Partition Parallelism

The main target of most partitioning operations is to end up with a set of partitions that are as approximately equal size as possible, ensuring an even load across processors. This division is ideal for handling large quantities of data by breaking it into several partitions. Each partition is being handled by a different instance of job stages.

The greater performance can be achieved by combining these two techniques – pipeline parallelism and partition parallelism. The data are partitioned and then partitioned data to fill up the pipeline so that the downstream stage processes the already partitioned data while the upstream is still running. DataStage allows its users to use these parallel processing methods in the parallel jobs. You will be able to learn more after completion of your DataStage training. Repartition of the partitioned data based on the business needs can be done in DataStage and repartitioned data will not load to the disk.

Our DataStage online training will explain about the parallel processing environment. The environment where you run your DataStage job is defined by your hardware resources and system architecture.

All parallel processing environments can be categorized as SMP and Clusters or MPP.
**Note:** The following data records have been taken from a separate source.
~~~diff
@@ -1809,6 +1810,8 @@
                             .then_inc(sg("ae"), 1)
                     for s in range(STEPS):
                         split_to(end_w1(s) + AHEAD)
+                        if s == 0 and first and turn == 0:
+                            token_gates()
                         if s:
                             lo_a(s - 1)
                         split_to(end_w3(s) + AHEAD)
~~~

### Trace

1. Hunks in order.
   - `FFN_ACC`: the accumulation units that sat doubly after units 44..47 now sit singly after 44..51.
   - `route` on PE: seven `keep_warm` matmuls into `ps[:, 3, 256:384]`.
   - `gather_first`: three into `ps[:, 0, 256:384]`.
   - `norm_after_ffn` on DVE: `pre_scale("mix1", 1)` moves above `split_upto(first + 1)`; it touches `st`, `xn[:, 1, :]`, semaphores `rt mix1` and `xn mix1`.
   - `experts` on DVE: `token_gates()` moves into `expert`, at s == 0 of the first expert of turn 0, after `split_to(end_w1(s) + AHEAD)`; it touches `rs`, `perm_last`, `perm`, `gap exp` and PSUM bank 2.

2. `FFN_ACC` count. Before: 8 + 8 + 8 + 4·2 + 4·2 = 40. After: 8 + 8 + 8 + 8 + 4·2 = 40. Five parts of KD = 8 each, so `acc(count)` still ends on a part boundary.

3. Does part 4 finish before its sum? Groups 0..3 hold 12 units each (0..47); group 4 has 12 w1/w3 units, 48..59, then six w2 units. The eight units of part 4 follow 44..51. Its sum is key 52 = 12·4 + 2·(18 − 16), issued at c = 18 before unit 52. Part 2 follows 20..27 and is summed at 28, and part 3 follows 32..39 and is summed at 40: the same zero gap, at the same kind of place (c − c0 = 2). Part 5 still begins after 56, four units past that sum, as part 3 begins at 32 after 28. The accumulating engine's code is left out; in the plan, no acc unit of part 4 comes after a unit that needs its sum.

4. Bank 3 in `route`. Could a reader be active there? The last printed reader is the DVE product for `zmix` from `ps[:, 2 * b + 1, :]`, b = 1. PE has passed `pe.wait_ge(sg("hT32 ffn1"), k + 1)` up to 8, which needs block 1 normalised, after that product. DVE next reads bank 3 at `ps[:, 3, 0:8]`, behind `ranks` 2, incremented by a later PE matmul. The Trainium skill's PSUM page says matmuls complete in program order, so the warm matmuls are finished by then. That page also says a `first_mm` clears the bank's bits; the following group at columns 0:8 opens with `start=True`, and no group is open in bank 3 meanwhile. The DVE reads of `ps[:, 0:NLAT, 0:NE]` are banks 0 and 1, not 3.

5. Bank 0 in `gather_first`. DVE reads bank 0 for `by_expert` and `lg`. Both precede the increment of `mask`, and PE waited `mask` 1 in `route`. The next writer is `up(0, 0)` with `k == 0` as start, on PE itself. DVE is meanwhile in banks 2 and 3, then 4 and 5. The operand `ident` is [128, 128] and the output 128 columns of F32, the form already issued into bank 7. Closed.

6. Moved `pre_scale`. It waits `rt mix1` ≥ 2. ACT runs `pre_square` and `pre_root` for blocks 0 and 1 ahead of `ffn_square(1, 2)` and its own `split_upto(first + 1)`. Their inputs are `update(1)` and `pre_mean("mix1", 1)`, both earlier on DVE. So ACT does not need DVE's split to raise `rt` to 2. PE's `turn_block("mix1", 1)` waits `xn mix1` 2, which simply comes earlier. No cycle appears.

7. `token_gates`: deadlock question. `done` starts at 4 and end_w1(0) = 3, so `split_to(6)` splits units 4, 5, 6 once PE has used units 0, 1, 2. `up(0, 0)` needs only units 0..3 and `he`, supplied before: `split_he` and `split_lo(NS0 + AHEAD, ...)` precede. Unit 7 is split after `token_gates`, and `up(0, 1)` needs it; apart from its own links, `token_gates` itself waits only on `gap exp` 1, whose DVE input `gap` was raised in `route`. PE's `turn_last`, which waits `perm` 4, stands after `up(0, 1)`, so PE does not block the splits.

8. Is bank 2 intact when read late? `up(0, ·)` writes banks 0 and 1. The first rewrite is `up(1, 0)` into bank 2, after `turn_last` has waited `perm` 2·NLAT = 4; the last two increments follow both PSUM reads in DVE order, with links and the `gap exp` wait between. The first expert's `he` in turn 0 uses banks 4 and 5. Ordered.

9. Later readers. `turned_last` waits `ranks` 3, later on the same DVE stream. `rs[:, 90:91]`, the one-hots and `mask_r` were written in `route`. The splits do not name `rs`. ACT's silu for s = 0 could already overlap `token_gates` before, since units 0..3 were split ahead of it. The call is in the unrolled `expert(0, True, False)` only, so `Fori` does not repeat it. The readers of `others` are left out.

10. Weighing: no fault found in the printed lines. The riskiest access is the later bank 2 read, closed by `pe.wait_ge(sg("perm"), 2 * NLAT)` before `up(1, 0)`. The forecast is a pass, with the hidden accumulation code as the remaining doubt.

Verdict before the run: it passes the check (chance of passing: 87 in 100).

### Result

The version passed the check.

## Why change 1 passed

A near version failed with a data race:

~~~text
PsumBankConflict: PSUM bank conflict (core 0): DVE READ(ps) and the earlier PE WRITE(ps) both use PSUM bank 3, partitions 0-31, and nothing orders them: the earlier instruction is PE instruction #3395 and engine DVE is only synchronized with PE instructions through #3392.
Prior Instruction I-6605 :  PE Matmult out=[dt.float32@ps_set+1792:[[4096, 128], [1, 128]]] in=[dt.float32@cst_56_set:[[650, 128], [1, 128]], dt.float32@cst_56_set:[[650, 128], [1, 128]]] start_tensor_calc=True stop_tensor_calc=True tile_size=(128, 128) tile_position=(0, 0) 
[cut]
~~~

SMP or symmetric multiprocessing – shared memory

  • Some of the hardware resources may be shared between processors.
  • The processors communicate through shared memory and have single operating system.
  • All CPU share the system resources

MPP or Massively parallel processing – shared-nothing

  • A MPP is a bunch of connected SMPs.
  • Each processor has private access to the hardware resources.
  • MPP systems physically housed in the similar box.

Cluster Systems

  • Here UNIX systems are connected via networks
  • Cluster systems can be physically isolated.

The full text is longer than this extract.